[[ RECORDS PROVIDED, beginning ]]

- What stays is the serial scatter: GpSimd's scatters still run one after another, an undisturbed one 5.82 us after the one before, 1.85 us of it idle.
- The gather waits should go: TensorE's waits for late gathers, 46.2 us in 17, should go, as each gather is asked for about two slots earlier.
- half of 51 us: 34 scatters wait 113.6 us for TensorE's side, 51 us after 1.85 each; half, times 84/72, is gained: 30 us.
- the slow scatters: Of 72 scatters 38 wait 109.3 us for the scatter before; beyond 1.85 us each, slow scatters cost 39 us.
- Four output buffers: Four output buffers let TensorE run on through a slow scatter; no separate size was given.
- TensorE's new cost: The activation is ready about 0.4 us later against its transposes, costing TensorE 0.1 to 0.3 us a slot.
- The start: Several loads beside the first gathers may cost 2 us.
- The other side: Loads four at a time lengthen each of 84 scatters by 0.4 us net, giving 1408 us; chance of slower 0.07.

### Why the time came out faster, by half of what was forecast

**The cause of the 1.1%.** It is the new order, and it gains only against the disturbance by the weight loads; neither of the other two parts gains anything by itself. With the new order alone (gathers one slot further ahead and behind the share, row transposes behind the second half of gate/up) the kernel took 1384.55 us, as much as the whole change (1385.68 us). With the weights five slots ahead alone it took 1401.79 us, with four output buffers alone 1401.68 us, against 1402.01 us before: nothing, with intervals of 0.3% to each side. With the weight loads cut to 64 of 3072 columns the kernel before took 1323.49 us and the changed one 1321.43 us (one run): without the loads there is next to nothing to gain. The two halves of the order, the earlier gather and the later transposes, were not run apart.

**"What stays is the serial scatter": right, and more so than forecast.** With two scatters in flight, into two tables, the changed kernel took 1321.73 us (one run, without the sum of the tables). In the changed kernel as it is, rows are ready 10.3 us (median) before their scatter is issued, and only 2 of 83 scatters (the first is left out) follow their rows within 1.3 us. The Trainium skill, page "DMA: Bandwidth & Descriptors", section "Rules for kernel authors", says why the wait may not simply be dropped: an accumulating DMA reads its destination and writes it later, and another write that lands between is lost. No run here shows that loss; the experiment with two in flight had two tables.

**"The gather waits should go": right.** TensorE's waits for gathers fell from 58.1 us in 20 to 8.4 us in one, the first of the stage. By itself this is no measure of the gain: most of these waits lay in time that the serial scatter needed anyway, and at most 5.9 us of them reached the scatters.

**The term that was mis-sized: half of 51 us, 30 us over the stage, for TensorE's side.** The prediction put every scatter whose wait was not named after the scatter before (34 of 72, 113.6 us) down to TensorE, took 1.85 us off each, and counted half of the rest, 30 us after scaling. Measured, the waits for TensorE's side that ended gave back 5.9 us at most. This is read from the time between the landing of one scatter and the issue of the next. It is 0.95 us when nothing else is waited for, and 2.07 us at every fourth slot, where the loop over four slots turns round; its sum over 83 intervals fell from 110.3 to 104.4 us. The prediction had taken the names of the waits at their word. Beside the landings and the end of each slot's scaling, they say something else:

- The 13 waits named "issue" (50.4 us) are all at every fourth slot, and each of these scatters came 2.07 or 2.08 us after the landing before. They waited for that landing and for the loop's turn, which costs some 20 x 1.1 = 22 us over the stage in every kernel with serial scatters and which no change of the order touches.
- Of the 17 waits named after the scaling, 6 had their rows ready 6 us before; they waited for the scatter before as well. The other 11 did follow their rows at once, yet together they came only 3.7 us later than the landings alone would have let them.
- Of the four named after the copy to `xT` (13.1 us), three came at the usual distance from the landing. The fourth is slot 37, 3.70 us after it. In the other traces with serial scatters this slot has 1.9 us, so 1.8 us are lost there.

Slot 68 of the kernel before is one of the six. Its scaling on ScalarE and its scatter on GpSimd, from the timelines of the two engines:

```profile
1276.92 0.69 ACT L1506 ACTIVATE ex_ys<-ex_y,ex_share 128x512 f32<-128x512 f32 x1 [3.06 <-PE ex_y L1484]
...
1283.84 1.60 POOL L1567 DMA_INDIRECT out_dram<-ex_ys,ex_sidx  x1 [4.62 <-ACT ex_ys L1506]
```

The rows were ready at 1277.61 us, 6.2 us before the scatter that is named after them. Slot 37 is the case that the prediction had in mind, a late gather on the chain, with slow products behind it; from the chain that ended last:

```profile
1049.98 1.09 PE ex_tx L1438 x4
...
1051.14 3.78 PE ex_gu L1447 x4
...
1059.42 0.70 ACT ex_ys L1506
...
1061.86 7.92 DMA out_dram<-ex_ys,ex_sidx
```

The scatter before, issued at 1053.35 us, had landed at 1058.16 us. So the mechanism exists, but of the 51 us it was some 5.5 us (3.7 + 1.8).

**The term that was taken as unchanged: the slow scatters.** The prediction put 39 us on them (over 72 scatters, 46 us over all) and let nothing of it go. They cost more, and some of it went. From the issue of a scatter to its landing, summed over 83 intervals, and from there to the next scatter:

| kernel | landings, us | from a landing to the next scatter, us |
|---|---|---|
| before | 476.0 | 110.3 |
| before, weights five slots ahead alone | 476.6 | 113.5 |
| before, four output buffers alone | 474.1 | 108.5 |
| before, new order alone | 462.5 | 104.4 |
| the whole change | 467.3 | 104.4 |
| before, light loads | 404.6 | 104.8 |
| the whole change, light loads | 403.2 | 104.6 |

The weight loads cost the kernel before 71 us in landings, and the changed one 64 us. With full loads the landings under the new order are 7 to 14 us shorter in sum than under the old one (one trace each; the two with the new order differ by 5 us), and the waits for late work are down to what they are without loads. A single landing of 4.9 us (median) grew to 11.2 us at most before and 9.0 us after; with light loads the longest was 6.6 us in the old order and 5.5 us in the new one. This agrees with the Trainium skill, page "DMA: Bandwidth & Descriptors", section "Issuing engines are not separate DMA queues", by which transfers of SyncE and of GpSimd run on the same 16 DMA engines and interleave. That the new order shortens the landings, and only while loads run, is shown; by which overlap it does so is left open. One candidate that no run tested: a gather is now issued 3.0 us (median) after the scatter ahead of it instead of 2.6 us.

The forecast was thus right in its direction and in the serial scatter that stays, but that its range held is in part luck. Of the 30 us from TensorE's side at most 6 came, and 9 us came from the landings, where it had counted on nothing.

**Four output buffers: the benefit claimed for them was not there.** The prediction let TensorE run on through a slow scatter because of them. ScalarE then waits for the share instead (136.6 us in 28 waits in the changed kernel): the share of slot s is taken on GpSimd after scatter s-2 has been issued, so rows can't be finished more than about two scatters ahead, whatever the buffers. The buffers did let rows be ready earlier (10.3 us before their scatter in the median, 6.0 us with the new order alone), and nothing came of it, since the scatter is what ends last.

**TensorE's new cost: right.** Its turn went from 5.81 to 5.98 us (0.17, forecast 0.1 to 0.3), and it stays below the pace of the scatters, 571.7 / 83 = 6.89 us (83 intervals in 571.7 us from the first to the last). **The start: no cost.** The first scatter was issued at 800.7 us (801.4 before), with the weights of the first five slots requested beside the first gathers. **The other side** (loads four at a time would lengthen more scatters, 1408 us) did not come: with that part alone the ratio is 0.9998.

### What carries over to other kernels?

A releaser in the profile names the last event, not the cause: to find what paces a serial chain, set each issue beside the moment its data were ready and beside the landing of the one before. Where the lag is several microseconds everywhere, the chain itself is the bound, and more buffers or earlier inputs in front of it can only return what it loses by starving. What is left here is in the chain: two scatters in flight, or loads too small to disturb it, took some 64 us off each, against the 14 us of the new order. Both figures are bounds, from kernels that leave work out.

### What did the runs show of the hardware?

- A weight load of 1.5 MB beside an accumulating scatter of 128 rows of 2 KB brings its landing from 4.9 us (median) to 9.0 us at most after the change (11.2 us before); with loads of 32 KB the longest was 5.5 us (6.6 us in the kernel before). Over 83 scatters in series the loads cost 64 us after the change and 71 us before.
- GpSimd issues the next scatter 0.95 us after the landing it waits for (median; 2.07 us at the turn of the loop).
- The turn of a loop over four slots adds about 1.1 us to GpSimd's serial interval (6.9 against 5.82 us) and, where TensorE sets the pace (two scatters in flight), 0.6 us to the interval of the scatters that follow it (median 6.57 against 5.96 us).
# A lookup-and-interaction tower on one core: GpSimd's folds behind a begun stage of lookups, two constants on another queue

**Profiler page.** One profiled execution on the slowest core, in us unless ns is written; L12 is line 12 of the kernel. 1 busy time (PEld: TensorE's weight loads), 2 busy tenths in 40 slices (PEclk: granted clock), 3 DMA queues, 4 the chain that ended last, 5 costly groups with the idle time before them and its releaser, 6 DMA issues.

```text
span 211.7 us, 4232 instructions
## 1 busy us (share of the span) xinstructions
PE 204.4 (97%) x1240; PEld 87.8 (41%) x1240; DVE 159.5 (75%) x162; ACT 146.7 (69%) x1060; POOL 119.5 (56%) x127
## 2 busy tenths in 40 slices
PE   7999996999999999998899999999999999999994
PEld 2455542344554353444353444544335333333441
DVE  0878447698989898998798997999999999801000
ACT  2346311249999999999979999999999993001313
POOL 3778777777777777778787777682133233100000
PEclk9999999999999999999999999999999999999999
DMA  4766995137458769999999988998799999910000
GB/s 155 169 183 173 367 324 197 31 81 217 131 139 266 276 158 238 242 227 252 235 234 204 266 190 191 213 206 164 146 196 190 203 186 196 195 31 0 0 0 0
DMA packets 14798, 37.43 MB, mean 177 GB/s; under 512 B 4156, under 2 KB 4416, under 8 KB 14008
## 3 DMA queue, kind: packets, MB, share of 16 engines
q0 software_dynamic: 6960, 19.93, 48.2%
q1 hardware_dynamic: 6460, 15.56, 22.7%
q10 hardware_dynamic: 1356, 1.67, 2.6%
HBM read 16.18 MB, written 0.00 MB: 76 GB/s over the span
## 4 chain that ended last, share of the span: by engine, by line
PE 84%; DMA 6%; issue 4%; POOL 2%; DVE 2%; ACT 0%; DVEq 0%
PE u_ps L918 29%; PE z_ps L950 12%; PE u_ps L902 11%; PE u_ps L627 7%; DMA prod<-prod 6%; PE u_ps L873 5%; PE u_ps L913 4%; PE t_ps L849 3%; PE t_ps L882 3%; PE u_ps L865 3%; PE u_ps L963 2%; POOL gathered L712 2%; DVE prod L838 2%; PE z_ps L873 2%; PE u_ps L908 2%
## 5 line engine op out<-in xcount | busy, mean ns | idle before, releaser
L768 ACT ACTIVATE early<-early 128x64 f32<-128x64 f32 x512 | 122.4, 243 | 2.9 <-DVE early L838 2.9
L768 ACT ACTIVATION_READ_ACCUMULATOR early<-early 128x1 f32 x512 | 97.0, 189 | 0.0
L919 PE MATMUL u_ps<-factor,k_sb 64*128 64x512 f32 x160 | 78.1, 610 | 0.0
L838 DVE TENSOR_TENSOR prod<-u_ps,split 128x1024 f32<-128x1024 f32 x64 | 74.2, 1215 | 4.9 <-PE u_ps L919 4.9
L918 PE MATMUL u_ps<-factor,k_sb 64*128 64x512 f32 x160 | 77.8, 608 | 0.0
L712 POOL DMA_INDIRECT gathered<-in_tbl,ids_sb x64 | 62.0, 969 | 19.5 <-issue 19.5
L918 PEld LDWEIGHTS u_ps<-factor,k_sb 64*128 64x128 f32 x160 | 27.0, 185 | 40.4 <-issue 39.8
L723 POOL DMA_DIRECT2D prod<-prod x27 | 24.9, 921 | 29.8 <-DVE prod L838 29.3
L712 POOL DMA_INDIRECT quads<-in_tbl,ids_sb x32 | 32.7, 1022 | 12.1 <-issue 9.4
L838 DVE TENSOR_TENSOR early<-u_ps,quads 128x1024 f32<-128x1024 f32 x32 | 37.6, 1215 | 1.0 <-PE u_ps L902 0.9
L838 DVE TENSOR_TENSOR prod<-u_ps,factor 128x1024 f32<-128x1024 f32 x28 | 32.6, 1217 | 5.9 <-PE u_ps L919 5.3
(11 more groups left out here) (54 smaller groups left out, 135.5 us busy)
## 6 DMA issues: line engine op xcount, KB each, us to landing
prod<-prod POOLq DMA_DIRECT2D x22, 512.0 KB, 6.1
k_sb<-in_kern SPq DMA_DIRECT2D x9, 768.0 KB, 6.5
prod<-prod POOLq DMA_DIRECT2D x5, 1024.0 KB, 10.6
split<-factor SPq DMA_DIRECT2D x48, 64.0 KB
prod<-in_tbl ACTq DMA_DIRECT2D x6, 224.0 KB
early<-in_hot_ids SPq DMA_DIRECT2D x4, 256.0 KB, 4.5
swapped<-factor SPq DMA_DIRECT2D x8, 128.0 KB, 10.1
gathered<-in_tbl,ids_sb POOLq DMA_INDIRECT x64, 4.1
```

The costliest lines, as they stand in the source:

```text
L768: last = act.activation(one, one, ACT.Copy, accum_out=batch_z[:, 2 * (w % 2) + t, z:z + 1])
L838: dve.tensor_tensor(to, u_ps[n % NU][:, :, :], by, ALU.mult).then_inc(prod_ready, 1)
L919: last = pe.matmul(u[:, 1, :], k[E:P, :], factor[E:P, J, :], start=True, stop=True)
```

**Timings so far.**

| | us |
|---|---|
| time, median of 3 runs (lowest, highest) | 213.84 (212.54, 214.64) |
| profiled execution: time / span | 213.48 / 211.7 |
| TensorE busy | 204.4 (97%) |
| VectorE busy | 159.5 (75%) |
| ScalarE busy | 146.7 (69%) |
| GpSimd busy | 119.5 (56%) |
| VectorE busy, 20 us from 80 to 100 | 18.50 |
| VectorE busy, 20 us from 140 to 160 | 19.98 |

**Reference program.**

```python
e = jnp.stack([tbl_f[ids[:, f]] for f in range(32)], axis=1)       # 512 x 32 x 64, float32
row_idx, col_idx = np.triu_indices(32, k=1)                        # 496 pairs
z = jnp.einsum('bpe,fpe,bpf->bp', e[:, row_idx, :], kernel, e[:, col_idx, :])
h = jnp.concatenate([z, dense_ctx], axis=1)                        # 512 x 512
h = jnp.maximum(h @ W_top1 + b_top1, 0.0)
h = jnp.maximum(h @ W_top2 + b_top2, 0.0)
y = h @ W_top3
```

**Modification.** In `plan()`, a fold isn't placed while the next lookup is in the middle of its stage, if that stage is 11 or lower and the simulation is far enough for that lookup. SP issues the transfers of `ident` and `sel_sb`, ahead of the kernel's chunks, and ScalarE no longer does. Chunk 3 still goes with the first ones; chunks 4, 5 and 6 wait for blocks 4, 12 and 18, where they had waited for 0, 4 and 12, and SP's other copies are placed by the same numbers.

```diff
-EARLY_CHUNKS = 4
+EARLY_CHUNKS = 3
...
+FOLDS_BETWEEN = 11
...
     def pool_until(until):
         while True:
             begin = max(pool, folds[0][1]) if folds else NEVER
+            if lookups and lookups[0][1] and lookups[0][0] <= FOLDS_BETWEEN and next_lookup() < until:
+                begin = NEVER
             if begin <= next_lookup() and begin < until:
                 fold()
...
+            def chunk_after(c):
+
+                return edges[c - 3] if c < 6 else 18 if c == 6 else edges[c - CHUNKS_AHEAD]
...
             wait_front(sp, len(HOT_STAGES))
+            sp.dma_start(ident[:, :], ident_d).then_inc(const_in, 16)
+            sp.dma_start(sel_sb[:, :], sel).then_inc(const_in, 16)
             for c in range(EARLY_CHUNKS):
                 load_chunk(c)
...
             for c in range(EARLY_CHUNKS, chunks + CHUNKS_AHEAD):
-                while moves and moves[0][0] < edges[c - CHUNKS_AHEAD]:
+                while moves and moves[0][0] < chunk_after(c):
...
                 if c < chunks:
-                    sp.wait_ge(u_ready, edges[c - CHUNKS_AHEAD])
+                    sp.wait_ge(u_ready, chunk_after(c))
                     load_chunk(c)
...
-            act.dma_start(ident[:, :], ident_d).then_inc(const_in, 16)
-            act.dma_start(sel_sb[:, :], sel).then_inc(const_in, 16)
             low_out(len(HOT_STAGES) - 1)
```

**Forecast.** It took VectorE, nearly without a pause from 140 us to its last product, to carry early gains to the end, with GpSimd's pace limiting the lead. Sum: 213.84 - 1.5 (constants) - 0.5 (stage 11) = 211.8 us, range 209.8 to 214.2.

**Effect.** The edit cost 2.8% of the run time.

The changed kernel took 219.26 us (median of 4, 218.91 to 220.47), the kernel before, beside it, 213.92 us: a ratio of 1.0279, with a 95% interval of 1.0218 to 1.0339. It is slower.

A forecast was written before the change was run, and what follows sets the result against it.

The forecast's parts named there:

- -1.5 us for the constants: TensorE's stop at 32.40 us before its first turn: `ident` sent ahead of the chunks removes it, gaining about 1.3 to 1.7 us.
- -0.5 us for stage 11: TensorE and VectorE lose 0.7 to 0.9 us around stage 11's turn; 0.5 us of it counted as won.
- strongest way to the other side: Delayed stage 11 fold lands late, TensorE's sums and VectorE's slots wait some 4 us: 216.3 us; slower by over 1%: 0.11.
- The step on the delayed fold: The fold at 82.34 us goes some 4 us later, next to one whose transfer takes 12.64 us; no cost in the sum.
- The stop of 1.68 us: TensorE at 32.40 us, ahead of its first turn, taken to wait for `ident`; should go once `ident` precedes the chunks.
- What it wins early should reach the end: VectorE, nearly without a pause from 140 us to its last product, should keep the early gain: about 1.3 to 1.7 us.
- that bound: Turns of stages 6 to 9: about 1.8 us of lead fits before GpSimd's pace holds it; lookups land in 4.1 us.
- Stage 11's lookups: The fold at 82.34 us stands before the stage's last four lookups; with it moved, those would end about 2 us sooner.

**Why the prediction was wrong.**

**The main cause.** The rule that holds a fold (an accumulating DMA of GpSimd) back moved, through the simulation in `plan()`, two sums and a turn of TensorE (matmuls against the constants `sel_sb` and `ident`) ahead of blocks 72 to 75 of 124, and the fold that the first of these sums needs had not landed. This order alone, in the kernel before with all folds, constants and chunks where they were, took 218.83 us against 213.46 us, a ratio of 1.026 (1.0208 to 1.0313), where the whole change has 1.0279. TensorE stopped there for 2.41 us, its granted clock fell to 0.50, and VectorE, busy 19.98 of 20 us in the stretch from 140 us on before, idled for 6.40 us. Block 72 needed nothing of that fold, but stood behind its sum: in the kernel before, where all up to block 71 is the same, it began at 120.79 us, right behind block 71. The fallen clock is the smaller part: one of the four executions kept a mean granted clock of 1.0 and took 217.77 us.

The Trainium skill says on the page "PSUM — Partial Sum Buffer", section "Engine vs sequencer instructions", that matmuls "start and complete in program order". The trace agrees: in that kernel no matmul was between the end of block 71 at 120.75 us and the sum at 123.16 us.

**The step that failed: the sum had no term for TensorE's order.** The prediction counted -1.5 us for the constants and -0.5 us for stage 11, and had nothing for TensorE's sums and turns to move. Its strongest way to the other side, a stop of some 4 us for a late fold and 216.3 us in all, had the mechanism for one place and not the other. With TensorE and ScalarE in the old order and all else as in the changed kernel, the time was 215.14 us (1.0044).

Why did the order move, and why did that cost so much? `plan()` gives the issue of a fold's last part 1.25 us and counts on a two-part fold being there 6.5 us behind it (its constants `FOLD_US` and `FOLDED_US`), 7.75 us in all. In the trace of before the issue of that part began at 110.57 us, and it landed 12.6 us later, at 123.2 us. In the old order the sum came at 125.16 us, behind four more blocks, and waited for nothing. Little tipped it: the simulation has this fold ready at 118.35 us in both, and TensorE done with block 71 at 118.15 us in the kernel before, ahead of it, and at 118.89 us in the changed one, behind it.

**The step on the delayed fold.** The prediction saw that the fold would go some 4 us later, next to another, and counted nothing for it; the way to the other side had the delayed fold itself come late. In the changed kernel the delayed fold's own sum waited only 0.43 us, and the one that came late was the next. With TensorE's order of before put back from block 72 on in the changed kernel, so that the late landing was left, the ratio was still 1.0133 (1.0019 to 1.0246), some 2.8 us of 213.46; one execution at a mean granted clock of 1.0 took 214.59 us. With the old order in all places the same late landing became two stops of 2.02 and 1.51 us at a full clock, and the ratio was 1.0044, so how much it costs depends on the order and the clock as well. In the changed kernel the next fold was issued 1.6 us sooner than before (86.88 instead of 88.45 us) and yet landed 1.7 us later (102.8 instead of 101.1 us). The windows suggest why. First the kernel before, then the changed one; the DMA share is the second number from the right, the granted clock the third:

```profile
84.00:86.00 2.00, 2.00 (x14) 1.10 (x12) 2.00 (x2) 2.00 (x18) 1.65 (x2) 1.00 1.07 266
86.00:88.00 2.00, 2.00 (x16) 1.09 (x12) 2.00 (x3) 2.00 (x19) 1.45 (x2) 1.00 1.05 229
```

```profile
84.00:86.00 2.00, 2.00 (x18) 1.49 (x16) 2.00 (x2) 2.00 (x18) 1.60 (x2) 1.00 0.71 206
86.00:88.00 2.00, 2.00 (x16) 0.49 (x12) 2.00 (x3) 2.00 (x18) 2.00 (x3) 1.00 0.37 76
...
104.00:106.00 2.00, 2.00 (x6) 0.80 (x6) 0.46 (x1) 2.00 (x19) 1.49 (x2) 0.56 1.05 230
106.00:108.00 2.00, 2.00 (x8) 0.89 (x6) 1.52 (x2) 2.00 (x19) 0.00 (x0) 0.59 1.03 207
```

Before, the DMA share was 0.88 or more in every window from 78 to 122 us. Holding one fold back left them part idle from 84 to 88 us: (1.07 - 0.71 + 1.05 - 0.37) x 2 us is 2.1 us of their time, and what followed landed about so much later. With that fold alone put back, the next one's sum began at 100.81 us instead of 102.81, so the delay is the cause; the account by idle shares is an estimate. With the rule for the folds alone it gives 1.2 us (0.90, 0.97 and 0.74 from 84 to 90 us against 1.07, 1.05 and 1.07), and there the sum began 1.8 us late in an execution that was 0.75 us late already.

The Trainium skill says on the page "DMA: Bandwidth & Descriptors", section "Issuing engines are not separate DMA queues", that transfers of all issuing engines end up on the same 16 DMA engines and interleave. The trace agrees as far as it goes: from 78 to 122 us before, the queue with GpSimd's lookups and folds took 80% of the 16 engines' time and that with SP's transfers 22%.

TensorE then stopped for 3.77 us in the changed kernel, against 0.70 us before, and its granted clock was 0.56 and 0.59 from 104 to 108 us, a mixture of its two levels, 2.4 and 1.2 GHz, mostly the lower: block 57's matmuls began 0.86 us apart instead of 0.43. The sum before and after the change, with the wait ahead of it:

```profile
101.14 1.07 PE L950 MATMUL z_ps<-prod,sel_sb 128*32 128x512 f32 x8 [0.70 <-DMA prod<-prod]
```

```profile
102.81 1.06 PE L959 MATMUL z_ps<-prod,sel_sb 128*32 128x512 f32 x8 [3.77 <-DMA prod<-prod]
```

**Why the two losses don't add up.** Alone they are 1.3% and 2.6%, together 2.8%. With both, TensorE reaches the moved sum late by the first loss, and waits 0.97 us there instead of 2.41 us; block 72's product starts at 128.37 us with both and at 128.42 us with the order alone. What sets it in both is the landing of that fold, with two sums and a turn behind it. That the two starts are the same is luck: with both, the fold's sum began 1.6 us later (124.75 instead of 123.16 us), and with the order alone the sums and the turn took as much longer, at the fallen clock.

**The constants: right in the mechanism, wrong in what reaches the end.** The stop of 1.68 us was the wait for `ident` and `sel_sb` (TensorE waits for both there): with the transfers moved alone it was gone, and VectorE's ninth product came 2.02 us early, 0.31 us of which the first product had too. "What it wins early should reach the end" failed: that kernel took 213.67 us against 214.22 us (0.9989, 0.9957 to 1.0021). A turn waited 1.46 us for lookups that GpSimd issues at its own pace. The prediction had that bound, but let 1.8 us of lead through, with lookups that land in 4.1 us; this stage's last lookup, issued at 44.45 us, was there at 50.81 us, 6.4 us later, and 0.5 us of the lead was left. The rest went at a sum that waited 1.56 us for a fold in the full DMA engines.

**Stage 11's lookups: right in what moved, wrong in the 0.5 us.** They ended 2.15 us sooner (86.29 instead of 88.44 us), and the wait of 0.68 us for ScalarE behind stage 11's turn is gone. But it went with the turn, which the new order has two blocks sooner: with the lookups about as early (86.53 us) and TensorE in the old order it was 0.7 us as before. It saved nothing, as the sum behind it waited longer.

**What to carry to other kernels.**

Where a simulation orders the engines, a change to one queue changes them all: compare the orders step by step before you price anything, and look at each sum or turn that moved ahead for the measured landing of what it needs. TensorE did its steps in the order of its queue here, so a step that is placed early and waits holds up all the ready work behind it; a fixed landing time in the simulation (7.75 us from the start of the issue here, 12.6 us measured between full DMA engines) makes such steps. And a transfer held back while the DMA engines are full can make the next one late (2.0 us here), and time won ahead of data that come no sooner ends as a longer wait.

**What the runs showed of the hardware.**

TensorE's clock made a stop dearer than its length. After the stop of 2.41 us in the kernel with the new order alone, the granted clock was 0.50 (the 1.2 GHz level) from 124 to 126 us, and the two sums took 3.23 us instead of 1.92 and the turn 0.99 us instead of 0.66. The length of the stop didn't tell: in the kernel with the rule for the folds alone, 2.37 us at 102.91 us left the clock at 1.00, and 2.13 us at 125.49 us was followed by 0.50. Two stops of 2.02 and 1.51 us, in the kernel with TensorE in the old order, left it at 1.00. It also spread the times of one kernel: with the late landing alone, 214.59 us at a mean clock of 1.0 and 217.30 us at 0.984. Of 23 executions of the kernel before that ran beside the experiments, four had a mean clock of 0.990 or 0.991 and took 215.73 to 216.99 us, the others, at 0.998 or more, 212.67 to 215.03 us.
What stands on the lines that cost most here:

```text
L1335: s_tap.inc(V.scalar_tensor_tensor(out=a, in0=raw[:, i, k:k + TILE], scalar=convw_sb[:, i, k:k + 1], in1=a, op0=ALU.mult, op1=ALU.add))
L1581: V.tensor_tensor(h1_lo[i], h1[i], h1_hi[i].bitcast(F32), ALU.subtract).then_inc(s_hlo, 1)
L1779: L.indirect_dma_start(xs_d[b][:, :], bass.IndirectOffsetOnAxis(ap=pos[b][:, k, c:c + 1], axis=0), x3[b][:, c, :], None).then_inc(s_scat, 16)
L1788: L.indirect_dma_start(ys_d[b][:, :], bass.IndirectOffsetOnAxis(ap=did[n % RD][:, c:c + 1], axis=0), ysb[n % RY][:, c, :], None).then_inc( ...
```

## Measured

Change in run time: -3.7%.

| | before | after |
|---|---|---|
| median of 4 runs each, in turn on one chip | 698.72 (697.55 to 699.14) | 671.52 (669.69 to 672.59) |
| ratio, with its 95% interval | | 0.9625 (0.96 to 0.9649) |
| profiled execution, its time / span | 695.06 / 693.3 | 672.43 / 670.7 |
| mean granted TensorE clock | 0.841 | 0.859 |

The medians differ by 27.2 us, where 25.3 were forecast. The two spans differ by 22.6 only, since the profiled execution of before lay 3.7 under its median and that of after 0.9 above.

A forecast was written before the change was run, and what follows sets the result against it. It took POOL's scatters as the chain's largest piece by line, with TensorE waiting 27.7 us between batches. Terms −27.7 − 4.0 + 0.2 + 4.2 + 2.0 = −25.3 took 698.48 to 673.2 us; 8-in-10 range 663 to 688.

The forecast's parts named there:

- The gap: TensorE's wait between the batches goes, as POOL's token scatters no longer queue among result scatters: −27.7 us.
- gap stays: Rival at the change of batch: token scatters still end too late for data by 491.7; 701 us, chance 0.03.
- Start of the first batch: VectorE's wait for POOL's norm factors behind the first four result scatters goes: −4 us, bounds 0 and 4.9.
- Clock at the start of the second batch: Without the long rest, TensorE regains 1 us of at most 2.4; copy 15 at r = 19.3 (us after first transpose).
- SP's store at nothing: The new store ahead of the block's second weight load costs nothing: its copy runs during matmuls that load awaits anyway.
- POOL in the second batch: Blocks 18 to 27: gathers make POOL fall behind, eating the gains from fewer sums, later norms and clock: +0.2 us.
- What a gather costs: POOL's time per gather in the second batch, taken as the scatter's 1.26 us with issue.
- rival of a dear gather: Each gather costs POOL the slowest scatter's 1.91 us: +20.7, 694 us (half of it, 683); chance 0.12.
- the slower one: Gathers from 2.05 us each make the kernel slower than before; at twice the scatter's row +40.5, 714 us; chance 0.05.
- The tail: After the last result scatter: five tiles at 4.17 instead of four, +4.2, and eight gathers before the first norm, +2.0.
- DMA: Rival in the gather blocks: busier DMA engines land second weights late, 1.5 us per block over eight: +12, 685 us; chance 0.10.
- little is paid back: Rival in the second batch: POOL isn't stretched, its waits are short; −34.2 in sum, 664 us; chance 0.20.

[[ RECORDS PROVIDED, end ]]

EXERCISE OBJECTIVE.
In the listing above, locate each line with "range" and copy it.

RESPONSE TO THIS EXERCISE.
The forecast was thus right in its direction and in the serial scatter that stays, but that its range held is in part luck. Of the 30 us from TensorE's side at most 6 came, and 9 us came from the landings, where it had counted on nothing.
e = jnp.stack([tbl_f[ids[:, f]] for f in range(32)], axis=1)       # 512 x 32 x 64, float32
             for c in range(EARLY_CHUNKS):
             for c in range(EARLY_CHUNKS, chunks + CHUNKS_AHEAD):
**Forecast.** It took VectorE, nearly without a pause from 140 us to its last product, to carry early gains to the end, with GpSimd's pace limiting the lead. Sum: 213.84 - 1.5 (constants) - 0.5 (stage 11) = 211.8 us, range 209.8 to 214.2.
A forecast was written before the change was run, and what follows sets the result against it. It took POOL's scatters as the chain's largest piece by line, with TensorE waiting 27.7 us between batches. Terms −27.7 − 4.0 + 0.2 + 4.2 + 2.0 = −25.3 took 698.48 to 673.2 us; 8-in-10 range 663 to 688.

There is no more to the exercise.